PRES.-ELECT OBAMA: Well, keep, keep in mind what's happening in--to families all across America. Yes, gas prices have gone down. But, in the meantime, maybe somebody in the family's lost their job. In the meantime, their housing values have plummeted. In the meantime, maybe their hours have been cut back. Or if they're a small-business owner, their sales have gone down 50, 60, 70 percent. So putting additional burdens on American families right now, I think, is a mistake. What we have to do long term is make sure that we have an energy strategy that focuses on fuel-efficient cars, that focuses on providing incentives for fuel-efficient cars. Same applies to buildings. We have a enormously inefficient building stock, and we can save huge amounts of energy costs and reduce our dependence on foreign oil by simple things like weatherization and changing the lighting in, in major buildings. That's going to be part of our economic recovery plan.Let's see, all that history of free markets...nah! Let's manage the price of commodities. That should really work well. What could go wrong? And I can't wait to see how much weather stripping it will take to make a major impact. Time to invest in 3M....
Then they move on to one of my favorite chuckle generators....politicians talking about taxes:
MR. BROKAW: We're back with President-elect Obama. We want to talk about taxes....
PRES.-ELECT OBAMA: Well, as I said, my economic team's taking a look at this right now. But, but I think the important principle--because sometimes when we start talking about taxes and I say I want a more balanced tax code, people think, well, you know, that's class warfare. No. It, it turns out that our economy grows best when the benefits of the economy are most widely spread.

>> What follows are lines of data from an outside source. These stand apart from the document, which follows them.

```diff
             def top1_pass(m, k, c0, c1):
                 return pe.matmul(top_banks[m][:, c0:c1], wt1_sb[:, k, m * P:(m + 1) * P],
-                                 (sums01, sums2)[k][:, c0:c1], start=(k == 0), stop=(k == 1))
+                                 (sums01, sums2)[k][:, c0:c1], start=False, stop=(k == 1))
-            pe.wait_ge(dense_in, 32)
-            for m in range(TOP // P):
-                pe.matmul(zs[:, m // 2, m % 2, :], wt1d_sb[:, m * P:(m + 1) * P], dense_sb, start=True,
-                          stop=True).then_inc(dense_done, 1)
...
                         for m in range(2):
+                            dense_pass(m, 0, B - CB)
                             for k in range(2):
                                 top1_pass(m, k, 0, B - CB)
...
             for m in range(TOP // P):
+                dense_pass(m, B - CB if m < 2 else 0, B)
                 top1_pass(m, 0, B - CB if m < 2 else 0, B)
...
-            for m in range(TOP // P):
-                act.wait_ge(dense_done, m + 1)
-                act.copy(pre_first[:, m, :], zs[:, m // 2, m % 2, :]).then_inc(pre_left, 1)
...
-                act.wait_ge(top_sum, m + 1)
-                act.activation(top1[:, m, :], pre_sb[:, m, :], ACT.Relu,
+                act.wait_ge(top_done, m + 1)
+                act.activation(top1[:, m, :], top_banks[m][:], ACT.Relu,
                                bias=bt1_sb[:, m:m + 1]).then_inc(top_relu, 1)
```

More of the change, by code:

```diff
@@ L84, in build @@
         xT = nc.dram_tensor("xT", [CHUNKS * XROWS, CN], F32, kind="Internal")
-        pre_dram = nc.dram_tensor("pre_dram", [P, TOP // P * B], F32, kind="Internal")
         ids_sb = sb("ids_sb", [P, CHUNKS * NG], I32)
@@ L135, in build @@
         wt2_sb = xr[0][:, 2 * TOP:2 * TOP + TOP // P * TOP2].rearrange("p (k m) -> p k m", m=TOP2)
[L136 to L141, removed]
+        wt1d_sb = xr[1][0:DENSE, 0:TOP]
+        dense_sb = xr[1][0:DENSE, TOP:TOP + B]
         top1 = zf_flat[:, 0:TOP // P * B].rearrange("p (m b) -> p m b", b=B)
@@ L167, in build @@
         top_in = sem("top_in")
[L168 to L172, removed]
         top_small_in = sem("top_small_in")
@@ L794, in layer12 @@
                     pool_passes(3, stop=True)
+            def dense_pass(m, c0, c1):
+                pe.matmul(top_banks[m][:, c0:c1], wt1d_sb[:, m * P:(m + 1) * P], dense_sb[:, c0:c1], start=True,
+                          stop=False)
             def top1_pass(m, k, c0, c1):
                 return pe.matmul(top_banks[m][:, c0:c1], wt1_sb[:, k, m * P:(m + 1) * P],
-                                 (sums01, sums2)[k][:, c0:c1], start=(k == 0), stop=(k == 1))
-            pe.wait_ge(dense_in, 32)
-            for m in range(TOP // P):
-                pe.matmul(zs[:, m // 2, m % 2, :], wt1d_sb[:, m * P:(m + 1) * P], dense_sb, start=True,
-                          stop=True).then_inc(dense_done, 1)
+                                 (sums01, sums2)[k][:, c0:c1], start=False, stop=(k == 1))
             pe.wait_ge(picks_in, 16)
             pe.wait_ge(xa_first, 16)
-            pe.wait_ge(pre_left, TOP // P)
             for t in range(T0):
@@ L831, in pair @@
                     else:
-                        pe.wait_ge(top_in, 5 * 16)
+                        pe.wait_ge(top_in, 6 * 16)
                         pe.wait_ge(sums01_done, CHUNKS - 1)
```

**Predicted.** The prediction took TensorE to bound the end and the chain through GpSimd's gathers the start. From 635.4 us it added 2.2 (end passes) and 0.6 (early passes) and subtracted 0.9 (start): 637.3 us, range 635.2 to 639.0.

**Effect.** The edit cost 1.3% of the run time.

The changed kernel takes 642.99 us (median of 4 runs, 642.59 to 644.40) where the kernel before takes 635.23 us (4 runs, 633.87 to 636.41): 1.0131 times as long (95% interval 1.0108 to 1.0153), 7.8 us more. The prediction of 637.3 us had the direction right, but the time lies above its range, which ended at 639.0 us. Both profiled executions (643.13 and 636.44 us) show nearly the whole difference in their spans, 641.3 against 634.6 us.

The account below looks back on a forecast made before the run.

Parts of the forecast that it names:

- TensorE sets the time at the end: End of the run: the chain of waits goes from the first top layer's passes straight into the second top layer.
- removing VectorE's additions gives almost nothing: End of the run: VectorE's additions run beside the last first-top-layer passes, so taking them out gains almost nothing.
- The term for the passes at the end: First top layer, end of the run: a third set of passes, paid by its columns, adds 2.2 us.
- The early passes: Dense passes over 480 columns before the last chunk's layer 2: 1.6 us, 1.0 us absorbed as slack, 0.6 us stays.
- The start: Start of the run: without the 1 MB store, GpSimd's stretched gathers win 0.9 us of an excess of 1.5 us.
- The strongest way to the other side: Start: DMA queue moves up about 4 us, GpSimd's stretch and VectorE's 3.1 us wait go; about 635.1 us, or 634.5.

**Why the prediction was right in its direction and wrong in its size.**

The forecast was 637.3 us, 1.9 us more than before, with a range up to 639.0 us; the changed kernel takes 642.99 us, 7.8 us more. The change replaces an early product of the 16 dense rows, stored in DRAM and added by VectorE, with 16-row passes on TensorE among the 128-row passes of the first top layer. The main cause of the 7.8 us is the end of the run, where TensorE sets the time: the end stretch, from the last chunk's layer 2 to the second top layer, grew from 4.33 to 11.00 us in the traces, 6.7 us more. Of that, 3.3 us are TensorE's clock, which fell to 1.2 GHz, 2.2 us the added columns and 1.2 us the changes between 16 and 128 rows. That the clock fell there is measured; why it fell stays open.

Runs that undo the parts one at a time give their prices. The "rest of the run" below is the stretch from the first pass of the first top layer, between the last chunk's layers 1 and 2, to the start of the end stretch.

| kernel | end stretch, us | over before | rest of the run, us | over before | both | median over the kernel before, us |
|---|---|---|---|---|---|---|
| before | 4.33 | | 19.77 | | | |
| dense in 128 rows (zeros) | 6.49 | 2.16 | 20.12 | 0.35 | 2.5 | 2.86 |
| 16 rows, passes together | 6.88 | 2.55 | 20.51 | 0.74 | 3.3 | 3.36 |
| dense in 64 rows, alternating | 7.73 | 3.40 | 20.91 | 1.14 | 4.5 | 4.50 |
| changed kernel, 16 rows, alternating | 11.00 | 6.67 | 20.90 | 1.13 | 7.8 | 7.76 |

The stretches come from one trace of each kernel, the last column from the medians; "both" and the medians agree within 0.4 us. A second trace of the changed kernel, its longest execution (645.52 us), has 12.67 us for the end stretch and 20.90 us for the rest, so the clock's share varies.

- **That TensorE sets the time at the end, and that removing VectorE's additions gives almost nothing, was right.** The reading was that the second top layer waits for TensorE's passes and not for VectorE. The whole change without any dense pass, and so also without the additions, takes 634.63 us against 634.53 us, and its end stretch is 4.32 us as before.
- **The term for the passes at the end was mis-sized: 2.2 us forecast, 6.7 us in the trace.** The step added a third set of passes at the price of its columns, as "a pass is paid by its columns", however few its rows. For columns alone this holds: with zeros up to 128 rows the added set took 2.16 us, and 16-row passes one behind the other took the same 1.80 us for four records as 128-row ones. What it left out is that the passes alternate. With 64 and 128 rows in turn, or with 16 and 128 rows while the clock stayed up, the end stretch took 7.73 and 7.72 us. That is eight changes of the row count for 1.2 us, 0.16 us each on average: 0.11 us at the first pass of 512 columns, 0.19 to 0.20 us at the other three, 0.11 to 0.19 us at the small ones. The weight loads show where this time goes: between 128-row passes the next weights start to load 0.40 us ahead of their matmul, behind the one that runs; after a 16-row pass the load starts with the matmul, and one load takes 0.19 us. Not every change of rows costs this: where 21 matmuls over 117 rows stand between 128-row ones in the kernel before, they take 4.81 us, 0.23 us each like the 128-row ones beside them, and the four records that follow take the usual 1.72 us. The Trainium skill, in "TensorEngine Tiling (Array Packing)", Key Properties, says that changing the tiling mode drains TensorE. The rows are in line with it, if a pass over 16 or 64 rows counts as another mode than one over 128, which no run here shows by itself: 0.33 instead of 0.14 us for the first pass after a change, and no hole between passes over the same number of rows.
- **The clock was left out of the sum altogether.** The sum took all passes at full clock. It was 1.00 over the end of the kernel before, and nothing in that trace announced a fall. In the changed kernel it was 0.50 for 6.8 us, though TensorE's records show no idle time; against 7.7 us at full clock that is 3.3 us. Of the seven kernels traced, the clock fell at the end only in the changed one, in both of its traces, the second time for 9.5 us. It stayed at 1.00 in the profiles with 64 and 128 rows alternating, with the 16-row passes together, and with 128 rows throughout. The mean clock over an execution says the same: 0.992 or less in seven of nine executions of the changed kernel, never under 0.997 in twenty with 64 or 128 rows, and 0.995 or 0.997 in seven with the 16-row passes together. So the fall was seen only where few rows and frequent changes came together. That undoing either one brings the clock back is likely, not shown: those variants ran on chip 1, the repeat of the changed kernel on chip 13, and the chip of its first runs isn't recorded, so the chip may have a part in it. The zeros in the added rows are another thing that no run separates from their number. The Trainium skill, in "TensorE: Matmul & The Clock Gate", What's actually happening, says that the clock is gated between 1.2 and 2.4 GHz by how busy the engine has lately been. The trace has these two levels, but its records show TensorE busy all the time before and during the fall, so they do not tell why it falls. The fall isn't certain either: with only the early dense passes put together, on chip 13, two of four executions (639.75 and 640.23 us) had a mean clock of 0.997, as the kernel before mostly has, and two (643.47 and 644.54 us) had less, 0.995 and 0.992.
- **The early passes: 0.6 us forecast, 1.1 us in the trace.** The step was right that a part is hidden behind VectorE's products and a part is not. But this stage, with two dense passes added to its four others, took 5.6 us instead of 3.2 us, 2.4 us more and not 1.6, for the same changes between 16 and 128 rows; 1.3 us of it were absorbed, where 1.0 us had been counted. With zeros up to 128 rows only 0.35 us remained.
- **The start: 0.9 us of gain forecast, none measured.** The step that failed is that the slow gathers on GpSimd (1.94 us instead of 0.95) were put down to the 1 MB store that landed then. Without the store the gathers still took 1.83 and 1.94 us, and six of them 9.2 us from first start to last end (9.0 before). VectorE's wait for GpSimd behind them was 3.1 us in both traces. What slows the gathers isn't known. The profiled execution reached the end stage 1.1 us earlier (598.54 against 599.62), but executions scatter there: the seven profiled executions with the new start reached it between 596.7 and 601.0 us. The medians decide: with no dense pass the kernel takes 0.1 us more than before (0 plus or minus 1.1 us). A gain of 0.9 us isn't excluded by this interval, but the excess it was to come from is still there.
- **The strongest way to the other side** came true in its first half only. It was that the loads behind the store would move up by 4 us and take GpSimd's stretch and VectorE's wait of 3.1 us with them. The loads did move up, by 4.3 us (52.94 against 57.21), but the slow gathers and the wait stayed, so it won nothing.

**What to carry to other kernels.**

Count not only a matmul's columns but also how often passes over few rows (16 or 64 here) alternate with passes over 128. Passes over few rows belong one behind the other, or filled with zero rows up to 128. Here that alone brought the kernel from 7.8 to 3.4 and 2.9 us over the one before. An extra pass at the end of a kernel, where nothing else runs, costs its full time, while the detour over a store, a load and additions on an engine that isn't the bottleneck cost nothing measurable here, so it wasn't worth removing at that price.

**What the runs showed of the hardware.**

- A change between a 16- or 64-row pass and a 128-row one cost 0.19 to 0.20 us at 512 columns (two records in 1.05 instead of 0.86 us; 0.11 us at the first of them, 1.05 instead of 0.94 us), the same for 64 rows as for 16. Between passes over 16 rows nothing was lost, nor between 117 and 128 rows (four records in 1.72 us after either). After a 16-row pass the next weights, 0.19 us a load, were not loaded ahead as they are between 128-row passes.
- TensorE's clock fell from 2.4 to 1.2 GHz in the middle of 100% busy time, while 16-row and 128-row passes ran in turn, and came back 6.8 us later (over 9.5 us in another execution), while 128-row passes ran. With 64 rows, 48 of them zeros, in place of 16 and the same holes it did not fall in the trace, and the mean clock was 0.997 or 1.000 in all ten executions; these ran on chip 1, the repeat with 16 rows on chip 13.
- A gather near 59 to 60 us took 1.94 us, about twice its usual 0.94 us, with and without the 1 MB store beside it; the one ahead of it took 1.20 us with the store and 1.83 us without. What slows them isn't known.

And that has been true historically. And, you know, the real aberration has been over the last 10, 15 years in which you've seen a huge shift in terms of resources to the wealthiest and the vast majority of Americans taking home less and less. Their incomes, their wages have flatlined at a time that costs of everything have gone up, and we've actually become a more productive society.
So what we want to do is actually go back to what has been the traditional pattern. We have a broad-based middle class, economic growth from the bottom up. That, I think, will be the recipe for everybody doing better over the long term.
It seemed to me that the past 15 years have been one's of significantly increasing consumer lifestyle improvements. That's why so many house were sold (despite the current defaults of sub-prime mortgages), more airline flights, more cars, more food, more of just about everything. But, I'm willing to learn why I've been mistaken.
I've also never witnessed economic growth from the bottom up; never gotten a job from a poor person; never seen a poor person start a business that hires other people; but I'm willing and interested in watching this happen, it could be very enlightening. I can't wait to see who's going to have enough risk capital to make the economy grow from the bottom up. This should be good.